Saturday, February 02, 2008

Puma



ABC's. Alien Big Cats show up all over Britain, as well as all over the world, stealthily avoiding clear photography, leaving DNA samples, or heaven forbid being captured. Sadly, the chances I will witness a large black feline in the early hours of the morning in the English wild woods or hedgerows (as I imagine from Wind in the Willows) are vanishingly slim. There is a whole field for the unknown and out of place creatures, Cryptozoology. A rich vein these days, as new species are found, most notably in the DMZ between North and South Korea. The shadow leopard of Sumatra is a recent discovery. Yeti and lake monsters, chupacabras and mothmen all inhabit the liminal space between reality and myth. The big cats seem to me the most plausible as real.

Cats are elusive and mysterious when they live in one's home, able to vanish into a crack in the wall of reality for hours at a time. Panthers out of place could have more elusive skills. Domestic cats find their way across country to the humans they claim, even in new places. Or away to their own territory when the humans that claim them move away. Large cats could well be following ancestral paths, if they exist factually. Apart from people, but aware of us.

There are stories of cats who take busses, or who round neighborhoods, waiting miles away to be picked up by their humans every day. Cats who survive in moving vans and shipping containers. There was a cat who lived at the Mt. Washington Observatory, a spot in the White Mountains renowned for it's severe weather, at the weather station. Cats appear everywhere but the Antarctic. Where humans go, cats hitch a lift, to see what's there. They don't really need us, but we seem to fascinate them.

Then there are the cats in the walls of old homes, mummified.
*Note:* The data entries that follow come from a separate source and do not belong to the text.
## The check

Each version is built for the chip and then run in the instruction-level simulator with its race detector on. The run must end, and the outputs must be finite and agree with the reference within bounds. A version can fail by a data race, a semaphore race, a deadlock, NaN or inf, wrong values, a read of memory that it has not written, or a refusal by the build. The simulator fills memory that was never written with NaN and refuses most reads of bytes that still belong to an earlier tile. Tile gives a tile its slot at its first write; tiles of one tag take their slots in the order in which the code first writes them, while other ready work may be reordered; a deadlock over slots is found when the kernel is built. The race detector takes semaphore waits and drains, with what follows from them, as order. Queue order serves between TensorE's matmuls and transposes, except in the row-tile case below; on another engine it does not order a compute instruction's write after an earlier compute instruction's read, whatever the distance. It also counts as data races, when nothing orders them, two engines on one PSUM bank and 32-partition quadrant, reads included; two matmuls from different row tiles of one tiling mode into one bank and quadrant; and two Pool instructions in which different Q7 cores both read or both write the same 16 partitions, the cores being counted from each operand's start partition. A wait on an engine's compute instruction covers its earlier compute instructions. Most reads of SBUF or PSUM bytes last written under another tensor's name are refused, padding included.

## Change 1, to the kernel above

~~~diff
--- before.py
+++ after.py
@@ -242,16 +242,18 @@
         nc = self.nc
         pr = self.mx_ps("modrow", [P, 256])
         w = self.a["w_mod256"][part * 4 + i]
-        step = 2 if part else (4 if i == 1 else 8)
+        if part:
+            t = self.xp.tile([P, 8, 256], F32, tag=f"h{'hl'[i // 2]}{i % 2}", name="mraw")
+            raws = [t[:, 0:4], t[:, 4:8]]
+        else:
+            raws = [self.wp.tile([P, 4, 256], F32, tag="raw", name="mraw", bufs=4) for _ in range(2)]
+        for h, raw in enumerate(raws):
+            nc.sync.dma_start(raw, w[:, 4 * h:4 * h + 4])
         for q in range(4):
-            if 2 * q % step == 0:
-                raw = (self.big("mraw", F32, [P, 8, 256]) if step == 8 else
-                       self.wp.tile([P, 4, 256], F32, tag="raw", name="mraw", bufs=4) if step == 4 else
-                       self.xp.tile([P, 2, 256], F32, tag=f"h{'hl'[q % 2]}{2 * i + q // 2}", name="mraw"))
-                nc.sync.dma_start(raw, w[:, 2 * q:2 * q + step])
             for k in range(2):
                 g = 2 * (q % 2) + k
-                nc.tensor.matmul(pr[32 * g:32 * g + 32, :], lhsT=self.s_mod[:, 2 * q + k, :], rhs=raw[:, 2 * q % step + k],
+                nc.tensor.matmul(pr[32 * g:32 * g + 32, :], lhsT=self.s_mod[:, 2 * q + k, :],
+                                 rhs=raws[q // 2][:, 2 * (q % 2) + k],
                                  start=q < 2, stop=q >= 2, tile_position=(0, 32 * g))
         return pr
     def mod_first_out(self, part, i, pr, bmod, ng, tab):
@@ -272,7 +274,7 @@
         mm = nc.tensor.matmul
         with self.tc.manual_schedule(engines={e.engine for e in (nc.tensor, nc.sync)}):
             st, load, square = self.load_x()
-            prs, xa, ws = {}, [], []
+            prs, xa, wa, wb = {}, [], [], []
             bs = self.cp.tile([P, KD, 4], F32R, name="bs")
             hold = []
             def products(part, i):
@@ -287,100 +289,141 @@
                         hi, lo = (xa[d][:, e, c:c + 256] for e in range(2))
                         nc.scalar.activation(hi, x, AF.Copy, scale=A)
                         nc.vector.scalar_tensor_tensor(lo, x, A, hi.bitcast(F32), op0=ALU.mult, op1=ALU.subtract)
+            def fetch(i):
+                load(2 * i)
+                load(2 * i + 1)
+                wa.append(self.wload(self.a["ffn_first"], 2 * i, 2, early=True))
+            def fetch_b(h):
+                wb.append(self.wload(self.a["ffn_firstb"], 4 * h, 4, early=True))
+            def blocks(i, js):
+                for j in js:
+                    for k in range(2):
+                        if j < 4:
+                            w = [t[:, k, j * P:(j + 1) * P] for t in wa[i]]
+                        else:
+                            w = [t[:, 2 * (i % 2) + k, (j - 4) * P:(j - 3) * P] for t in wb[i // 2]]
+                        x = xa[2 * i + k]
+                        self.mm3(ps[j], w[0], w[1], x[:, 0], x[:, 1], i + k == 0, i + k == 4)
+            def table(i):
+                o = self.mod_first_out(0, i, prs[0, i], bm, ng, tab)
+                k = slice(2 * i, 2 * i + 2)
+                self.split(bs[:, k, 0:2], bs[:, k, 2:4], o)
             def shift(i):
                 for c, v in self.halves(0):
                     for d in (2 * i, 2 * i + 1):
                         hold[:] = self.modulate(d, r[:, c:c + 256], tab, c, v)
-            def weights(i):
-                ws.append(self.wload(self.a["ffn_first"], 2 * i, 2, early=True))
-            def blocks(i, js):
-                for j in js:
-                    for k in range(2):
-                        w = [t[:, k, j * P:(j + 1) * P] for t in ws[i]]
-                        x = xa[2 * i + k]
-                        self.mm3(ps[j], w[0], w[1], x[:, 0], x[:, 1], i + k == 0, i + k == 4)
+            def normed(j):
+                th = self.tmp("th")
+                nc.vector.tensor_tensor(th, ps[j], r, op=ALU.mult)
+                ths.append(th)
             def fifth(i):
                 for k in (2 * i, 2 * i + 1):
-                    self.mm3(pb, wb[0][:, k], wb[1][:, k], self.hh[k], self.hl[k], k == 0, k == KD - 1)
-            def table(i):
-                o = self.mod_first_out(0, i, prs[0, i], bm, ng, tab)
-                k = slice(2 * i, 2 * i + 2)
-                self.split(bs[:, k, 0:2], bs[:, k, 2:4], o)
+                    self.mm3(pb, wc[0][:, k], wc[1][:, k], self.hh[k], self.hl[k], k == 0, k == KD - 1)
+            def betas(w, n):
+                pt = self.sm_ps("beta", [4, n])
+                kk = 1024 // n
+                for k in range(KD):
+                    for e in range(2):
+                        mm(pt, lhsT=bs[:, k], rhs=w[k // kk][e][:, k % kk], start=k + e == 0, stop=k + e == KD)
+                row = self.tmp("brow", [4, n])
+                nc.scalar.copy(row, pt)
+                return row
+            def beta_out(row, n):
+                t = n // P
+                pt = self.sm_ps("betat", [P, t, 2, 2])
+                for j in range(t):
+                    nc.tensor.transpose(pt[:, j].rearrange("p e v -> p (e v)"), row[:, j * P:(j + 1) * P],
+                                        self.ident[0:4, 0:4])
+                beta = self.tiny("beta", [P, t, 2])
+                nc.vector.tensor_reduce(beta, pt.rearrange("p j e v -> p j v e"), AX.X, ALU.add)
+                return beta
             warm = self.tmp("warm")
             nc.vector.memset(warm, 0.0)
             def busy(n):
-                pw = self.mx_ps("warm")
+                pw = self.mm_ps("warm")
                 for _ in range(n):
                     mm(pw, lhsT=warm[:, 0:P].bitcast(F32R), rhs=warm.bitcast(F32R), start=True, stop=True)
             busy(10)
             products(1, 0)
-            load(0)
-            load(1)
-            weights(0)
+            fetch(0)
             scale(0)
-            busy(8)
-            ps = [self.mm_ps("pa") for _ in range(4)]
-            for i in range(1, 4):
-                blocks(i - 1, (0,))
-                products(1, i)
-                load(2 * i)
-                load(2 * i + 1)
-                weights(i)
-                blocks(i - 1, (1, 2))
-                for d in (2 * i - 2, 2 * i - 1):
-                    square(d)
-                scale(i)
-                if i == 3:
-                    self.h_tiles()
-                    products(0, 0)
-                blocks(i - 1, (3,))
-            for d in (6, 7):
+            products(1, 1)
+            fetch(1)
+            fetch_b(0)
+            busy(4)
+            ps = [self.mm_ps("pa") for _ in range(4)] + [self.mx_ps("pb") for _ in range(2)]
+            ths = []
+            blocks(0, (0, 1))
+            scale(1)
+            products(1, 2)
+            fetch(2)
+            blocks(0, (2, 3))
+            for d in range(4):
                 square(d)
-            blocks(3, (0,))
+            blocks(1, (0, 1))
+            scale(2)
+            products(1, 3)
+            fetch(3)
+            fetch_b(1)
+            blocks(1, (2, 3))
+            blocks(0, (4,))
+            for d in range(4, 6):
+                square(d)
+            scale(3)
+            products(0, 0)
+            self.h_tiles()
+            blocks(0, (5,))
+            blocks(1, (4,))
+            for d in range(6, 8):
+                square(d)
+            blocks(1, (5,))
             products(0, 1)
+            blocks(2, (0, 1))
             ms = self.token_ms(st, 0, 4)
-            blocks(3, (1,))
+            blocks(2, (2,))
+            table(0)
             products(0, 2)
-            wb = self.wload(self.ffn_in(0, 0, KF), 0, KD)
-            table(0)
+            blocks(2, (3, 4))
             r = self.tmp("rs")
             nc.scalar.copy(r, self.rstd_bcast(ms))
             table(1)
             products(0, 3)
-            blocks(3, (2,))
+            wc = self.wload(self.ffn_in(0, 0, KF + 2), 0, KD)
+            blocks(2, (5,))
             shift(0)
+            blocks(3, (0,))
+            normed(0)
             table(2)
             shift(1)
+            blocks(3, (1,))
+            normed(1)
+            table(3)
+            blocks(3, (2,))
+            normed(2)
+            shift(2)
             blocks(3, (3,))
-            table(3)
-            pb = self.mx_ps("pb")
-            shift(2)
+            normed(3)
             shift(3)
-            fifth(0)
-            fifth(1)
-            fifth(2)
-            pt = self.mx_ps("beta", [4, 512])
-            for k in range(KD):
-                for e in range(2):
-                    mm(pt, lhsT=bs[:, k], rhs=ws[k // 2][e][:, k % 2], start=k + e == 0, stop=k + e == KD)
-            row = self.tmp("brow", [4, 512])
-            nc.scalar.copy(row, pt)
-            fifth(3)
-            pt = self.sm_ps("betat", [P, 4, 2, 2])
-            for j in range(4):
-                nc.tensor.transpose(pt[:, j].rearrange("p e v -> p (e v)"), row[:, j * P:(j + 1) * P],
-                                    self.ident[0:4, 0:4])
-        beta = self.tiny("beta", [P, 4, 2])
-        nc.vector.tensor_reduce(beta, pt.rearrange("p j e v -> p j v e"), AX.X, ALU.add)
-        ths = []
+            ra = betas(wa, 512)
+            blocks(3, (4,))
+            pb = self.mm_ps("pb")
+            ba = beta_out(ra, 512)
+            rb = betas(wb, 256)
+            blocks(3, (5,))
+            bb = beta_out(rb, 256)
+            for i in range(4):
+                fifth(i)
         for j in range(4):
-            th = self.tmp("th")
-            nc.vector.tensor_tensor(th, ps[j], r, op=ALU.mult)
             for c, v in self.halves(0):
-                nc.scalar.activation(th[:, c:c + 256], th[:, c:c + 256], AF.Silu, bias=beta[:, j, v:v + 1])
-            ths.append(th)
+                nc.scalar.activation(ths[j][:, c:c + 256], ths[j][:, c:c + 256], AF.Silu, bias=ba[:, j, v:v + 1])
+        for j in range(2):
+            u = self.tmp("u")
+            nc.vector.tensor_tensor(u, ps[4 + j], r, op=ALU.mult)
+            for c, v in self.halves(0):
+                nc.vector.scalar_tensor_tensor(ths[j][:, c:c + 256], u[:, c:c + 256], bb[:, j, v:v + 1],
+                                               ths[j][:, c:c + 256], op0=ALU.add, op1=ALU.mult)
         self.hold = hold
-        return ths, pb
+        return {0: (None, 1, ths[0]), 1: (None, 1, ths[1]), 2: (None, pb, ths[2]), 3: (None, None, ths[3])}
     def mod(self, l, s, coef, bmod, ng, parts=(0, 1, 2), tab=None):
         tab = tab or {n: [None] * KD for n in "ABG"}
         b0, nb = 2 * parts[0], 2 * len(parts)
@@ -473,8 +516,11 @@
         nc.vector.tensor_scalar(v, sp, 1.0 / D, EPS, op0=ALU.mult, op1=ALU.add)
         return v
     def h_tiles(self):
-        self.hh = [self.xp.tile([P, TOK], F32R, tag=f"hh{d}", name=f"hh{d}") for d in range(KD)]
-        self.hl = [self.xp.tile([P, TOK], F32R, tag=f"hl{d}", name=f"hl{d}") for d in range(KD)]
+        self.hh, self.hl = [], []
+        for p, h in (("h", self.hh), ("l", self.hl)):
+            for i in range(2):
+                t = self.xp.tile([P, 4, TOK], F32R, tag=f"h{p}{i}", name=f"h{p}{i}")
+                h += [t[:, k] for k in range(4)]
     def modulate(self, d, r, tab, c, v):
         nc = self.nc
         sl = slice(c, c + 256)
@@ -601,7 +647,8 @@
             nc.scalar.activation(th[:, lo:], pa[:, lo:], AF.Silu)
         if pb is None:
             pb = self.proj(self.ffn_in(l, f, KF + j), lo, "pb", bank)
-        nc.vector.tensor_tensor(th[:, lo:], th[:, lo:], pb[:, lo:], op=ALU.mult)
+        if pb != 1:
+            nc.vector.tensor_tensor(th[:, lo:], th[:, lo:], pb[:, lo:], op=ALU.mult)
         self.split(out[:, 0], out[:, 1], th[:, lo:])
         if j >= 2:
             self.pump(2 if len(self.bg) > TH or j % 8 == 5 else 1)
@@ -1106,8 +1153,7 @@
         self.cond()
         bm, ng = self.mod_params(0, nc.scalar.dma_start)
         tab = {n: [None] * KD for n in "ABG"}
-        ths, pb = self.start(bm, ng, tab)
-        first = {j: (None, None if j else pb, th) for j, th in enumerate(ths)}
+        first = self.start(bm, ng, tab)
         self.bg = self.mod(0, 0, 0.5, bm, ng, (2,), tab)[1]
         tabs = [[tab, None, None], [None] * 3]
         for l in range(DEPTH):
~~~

Put there, presumably intentionally - as magical protection, I wonder if the idea started when a cat just got stuck of it's own accord. Because for all their grace and speed, they do wind up in untenable positions at times. Up trees, in cactus, down sewers, possessing a certain whathehellgiveitago attitude.

And there is a part of us as humans that feels a fierce protectiveness for the young of our own predators. Apes have been eaten by lions, yet Koko had a kitten. The human psyche, probably from before we were human, has absorbed catness into ourselves. A strange mix of affection and fear, the feline is part of who we are. As we see human faces in rocks and trees, we also see huge cats (& dogs) in the shadows. Large, black, terrifying cats.

4 comments:

Anonymous said...

Beautiful shots & the description!

Lucy said...

That clouded leopard's amazing.
This reminds me of The Cat that Walked by Itself, of course, but it amuses me to think how cats and dogs almost certainly took the initiative about domestication.

These bizarre natural history posts seem like a good distraction from the things that have been dragging at you recently, and are entertaining to read too!

Zhoen said...

Please note that the photos have credits in them, not mine. I have no better citation, although I will gladly add it if I can locate the original source.

This will be the format for the foreseeable future. There are so many subjects in the strange.

Mary Sheehan Winn said...

I remember Koko and the kitten. It was named 'all Ball' because it was male. Now, why would I remember that?
Well, because the bond between them was so sweet.